The above description is only for the purpose of illustrating the preferred embodiments of the present invention and is not to be construed as limiting the invention, and any modifications, equivalents and improvements made within the spirit and principle of the present invention are intended to be included within the scope of the present invention.

Claims

1. A concrete heat storage material is characterized in that:

wherein the cementing material is aluminate cement, and the dosage is 176kg/m³The aggregate is selected from basalt and industrial slag, and the total dosage is 880kg/m³The melting agent is iron sesquioxide and aluminum oxide, and the dosage is 54kg/m³Industrial graphite powder is quickThe dosage of the heat-conducting admixture is 32kg/m³The dosage of the high-efficiency water reducing agent is 32kg/m³And is matched with silicon dioxide micropowder and clay clinker, and the dosage of the silicon dioxide micropowder and the clay clinker is 370kg/m³The amount of water is 100kg/m³；

The basalt in the aggregate accounts for 75 percent of the total weight of the aggregate;

the ferric oxide in the melting agent accounts for 75 percent of the total weight of the melting agent;

the mass ratio of the silicon dioxide micropowder to the clay clinker is 8: 15;

the density of the concrete heat storage material is 1.59 multiplied by 10³Kg/m³。

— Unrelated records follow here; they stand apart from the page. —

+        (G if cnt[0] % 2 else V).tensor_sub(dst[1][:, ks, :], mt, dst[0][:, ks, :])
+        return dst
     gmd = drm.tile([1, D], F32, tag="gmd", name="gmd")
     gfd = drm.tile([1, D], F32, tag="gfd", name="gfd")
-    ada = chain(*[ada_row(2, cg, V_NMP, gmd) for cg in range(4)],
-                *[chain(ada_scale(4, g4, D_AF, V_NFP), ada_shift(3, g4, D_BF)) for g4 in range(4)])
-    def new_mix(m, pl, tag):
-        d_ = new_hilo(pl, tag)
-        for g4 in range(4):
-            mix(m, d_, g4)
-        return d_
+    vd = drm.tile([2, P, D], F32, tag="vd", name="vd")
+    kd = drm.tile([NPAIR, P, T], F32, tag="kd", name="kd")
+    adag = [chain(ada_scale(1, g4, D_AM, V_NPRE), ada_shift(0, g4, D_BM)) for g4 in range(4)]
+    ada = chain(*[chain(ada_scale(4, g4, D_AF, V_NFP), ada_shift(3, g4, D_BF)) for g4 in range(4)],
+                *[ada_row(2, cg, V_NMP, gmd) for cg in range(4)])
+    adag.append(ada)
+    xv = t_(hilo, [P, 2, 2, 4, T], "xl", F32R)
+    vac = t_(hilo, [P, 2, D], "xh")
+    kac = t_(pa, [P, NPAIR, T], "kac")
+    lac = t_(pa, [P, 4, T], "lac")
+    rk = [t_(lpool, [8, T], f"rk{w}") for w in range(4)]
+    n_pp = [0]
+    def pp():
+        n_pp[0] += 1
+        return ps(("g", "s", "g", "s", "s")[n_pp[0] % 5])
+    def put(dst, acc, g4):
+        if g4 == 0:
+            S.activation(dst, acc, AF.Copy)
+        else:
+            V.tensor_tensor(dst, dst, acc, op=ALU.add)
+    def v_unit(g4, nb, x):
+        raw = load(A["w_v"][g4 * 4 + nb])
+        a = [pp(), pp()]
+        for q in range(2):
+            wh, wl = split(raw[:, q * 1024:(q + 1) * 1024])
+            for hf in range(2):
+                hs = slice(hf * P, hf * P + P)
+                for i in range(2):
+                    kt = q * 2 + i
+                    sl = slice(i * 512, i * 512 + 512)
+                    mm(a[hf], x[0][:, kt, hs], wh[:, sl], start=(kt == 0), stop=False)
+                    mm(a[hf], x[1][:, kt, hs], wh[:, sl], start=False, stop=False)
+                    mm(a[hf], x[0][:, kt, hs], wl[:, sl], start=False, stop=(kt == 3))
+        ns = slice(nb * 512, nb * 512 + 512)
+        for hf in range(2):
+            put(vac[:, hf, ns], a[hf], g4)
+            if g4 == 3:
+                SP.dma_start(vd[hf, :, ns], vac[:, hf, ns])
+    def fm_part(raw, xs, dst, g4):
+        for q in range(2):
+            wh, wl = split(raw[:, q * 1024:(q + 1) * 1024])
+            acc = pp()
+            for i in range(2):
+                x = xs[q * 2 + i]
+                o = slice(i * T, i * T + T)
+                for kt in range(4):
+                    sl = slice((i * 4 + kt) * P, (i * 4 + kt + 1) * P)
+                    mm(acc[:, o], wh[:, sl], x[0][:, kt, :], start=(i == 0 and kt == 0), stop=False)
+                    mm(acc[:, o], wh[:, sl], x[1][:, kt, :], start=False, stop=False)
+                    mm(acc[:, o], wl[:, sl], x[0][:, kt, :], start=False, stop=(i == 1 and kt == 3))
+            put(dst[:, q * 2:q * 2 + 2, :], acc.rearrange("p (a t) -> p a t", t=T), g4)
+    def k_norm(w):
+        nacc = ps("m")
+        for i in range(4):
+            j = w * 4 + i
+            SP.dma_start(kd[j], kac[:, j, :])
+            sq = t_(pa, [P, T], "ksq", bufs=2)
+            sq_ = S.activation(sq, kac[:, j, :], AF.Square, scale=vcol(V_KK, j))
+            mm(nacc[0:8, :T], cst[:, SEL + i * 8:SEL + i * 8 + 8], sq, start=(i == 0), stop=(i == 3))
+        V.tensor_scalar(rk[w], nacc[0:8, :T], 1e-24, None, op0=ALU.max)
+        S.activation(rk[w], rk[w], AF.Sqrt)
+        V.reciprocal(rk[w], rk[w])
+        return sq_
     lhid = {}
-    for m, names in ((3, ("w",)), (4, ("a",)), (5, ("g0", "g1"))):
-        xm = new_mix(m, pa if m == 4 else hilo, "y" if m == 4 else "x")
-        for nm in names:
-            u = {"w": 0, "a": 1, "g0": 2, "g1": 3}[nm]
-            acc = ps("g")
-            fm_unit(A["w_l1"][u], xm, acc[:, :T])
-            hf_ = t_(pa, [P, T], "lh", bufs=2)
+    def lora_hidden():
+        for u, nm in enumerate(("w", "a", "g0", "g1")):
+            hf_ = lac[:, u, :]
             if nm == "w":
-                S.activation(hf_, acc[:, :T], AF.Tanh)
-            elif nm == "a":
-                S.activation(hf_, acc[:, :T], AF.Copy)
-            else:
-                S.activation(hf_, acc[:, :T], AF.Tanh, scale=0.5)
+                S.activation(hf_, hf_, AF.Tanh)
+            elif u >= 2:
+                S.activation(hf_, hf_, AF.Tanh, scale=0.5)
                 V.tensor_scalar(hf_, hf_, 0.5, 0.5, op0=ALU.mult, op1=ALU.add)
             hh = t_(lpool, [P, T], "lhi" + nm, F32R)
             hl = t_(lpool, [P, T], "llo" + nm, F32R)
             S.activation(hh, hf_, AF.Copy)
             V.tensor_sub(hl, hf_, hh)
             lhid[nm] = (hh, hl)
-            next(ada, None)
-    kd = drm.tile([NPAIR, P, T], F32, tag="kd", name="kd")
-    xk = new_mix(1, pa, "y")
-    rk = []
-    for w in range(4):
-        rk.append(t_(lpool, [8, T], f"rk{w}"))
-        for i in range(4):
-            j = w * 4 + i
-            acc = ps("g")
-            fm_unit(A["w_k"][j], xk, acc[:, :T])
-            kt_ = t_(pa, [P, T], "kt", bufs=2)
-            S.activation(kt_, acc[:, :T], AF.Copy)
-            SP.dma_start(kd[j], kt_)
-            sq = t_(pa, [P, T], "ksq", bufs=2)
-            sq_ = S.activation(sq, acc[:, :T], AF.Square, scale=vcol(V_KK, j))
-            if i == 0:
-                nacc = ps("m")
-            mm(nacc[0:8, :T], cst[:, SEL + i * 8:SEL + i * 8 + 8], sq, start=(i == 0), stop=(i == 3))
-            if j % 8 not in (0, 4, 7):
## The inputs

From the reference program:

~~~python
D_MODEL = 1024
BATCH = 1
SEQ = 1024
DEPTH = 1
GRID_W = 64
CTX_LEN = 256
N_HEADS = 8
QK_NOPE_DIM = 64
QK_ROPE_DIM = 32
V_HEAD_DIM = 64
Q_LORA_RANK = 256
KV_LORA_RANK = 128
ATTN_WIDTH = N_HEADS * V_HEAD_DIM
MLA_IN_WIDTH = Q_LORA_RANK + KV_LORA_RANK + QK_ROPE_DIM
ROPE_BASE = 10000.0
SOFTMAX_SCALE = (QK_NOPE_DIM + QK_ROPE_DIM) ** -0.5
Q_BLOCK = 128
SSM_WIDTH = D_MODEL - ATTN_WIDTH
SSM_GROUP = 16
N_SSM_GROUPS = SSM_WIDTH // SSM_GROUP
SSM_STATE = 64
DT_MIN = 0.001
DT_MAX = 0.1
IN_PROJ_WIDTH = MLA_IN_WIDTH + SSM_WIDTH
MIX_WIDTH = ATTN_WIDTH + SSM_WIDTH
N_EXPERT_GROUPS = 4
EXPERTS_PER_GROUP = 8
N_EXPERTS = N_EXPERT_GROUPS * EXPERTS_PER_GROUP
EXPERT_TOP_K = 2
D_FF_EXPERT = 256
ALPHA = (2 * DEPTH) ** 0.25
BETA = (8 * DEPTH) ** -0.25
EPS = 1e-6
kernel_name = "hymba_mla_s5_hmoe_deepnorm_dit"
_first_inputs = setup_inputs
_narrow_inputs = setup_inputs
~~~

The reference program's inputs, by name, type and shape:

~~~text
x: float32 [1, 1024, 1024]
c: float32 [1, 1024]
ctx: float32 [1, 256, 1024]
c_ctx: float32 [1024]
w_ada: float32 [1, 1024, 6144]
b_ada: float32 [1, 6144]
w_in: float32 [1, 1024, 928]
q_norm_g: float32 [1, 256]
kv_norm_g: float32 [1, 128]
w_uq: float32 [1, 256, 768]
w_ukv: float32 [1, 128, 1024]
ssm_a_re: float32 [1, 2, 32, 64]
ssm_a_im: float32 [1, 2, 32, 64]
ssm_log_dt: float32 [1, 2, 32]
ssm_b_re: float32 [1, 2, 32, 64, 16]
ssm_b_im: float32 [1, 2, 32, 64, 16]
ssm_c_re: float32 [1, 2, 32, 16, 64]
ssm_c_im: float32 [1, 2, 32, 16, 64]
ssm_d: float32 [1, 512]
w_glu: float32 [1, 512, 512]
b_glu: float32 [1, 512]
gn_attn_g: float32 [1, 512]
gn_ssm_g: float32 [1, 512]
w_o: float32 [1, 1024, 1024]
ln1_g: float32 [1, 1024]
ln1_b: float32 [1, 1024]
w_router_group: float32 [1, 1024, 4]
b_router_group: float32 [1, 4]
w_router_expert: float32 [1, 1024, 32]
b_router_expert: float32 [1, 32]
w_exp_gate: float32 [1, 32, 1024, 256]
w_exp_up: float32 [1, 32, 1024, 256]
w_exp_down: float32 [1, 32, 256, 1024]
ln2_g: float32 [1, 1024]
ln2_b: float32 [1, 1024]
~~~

2. The composite concrete heat storage material of claim 1, wherein: the granularity of the industrial graphite powder is 80-100 meshes.

3. The composite concrete heat storage material of claim 1, wherein: the particle diameter of the silicon dioxide micro powder is 0.1-0.3 mu m, and the specific surface area is 20-28 m³/g。

4. The composite concrete heat storage material of claim 1, wherein: the refractoriness of the clay clinker is more than 176 CN.